Extracted data entries
'''

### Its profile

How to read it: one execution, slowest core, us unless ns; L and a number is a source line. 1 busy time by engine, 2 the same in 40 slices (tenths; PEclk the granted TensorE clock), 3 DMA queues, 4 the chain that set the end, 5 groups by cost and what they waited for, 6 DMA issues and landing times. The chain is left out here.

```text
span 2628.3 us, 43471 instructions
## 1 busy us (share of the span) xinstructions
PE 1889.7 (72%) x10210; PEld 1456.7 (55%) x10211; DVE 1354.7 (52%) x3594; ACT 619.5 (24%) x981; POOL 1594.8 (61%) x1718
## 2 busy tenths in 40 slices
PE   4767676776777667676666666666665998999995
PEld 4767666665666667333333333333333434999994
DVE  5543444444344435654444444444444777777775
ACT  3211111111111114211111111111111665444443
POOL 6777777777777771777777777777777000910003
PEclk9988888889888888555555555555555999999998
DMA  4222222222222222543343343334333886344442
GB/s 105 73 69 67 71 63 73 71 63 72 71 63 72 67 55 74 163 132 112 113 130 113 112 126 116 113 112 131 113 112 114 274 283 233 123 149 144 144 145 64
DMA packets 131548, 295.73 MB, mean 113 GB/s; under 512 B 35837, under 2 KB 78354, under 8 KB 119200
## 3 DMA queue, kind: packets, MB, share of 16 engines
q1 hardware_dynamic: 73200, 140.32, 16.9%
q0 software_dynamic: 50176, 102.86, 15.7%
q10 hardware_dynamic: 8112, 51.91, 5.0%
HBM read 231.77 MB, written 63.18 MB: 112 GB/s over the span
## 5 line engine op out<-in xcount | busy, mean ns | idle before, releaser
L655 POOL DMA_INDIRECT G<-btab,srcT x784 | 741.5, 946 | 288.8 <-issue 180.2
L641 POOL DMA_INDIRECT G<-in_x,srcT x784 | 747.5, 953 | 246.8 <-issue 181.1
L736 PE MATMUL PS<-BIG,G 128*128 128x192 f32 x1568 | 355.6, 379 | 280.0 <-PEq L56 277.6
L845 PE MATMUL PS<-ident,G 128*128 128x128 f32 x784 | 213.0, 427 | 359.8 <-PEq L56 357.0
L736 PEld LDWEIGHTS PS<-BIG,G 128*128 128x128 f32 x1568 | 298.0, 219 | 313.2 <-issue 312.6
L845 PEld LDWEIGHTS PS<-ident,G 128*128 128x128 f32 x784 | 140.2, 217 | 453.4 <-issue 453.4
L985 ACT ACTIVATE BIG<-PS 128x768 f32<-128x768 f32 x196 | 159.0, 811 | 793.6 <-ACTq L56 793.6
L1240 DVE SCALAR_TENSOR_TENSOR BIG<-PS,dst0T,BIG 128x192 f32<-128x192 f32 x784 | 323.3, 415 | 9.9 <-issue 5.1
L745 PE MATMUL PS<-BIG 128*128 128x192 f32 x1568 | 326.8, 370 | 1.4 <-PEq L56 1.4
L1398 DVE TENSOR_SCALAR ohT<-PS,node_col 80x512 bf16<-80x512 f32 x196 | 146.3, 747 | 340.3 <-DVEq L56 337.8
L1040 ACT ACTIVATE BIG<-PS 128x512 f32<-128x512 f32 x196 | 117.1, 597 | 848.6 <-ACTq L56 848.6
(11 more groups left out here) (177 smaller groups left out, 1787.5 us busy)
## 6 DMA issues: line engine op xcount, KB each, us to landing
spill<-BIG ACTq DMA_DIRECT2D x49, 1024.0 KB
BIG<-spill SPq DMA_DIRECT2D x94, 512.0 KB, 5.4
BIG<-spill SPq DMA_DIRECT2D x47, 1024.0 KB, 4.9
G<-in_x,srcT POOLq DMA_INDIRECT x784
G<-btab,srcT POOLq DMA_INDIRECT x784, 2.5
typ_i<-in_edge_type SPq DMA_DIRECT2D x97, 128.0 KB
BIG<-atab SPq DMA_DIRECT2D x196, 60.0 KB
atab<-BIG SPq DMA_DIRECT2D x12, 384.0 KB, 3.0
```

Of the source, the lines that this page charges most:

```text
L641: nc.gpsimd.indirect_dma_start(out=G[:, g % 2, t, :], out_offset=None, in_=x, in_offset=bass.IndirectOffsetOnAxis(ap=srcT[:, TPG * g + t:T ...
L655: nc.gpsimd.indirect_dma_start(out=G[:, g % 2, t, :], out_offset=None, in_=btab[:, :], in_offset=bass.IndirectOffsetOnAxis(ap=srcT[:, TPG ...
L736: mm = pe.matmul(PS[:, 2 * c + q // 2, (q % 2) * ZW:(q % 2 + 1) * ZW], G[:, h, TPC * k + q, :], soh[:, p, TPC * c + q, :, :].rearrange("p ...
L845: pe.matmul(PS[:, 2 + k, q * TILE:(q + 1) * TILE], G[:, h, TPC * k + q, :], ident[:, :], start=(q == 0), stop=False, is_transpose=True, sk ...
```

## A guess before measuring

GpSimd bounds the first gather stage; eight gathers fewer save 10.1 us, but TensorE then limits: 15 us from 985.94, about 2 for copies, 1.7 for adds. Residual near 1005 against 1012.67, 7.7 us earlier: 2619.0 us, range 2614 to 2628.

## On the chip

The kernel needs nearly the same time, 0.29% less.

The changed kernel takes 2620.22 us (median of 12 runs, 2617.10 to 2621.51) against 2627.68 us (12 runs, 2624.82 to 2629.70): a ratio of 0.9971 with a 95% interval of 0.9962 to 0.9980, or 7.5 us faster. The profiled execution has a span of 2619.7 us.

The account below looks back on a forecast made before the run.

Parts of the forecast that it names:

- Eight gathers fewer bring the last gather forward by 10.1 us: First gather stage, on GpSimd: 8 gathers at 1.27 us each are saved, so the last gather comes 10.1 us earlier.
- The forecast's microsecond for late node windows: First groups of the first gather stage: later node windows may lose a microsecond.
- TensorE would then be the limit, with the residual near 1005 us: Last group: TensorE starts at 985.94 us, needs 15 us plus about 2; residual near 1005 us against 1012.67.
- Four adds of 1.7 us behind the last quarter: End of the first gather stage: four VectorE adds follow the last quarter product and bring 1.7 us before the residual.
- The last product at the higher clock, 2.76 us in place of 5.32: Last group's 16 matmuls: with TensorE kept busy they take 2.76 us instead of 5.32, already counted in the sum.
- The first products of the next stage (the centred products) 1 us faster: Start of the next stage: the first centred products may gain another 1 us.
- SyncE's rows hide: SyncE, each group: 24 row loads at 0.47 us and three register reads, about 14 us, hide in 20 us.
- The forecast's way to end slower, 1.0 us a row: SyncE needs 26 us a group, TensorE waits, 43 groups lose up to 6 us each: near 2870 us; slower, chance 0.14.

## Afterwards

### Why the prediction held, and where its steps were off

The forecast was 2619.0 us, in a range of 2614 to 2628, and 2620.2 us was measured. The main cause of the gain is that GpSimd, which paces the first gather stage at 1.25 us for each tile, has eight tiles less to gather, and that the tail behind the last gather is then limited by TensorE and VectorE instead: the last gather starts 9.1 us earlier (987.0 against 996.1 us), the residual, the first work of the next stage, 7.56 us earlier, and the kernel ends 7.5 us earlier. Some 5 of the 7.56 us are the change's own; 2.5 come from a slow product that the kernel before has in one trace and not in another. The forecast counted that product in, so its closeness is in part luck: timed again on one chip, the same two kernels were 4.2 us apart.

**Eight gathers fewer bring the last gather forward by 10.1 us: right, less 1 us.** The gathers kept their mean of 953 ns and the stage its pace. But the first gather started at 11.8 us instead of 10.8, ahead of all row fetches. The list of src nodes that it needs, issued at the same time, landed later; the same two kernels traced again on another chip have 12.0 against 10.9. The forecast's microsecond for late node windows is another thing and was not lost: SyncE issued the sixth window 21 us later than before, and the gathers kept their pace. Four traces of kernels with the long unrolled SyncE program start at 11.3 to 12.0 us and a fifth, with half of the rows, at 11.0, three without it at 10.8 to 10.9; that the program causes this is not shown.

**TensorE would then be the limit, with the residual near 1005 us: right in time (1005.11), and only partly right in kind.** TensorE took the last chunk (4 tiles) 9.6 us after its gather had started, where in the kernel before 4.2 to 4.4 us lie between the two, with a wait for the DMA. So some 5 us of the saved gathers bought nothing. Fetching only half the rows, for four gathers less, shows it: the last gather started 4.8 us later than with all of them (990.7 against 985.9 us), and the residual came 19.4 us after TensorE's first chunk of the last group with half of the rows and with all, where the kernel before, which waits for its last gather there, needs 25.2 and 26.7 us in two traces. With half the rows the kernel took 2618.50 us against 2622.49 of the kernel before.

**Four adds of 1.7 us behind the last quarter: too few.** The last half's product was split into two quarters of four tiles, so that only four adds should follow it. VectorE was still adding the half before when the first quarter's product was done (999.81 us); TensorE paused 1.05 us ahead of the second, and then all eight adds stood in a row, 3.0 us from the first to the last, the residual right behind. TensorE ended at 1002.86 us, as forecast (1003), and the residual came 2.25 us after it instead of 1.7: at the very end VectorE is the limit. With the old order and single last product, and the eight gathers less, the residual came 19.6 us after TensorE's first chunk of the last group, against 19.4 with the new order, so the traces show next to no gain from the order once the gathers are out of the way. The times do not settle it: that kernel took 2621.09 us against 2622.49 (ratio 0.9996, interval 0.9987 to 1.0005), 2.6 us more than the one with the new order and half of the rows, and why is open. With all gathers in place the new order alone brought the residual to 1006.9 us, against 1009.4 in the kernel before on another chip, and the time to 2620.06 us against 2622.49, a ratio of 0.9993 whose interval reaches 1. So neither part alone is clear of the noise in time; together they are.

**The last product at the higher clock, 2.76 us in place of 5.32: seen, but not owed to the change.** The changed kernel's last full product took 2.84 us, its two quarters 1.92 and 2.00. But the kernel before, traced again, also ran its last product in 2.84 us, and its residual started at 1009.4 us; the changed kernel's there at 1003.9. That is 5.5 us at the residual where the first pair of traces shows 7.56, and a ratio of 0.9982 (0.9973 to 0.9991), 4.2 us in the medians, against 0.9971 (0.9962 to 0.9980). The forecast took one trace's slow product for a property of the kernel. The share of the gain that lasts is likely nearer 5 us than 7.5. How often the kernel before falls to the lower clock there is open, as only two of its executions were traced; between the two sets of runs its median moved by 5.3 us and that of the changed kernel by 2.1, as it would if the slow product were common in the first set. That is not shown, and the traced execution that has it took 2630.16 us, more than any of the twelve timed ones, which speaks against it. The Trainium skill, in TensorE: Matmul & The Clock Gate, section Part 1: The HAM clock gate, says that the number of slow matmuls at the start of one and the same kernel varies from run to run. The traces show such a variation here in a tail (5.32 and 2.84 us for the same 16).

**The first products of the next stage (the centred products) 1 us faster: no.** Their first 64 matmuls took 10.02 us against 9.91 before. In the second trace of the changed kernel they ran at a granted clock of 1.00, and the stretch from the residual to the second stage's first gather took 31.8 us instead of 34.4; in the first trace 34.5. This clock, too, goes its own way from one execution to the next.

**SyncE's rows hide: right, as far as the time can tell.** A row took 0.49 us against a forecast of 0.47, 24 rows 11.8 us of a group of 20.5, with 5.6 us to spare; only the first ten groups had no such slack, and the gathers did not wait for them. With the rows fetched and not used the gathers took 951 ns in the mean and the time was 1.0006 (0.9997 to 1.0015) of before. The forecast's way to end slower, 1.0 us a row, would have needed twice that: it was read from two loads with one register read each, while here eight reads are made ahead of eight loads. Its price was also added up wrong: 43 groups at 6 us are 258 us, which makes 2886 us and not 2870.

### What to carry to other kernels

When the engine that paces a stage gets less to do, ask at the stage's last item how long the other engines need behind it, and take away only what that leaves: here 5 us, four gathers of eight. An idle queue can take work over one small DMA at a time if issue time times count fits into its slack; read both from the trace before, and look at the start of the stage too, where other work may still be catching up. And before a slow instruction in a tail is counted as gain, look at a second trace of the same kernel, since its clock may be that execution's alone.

'''

What is being asked:
Copy each line of the data that contains the word "source", leaving the other lines out.

Written solution:
How to read it: one execution, slowest core, us unless ns; L and a number is a source line. 1 busy time by engine, 2 the same in 40 slices (tenths; PEclk the granted TensorE clock), 3 DMA queues, 4 the chain that set the end, 5 groups by cost and what they waited for, 6 DMA issues and landing times. The chain is left out here.
Of the source, the lines that this page charges most:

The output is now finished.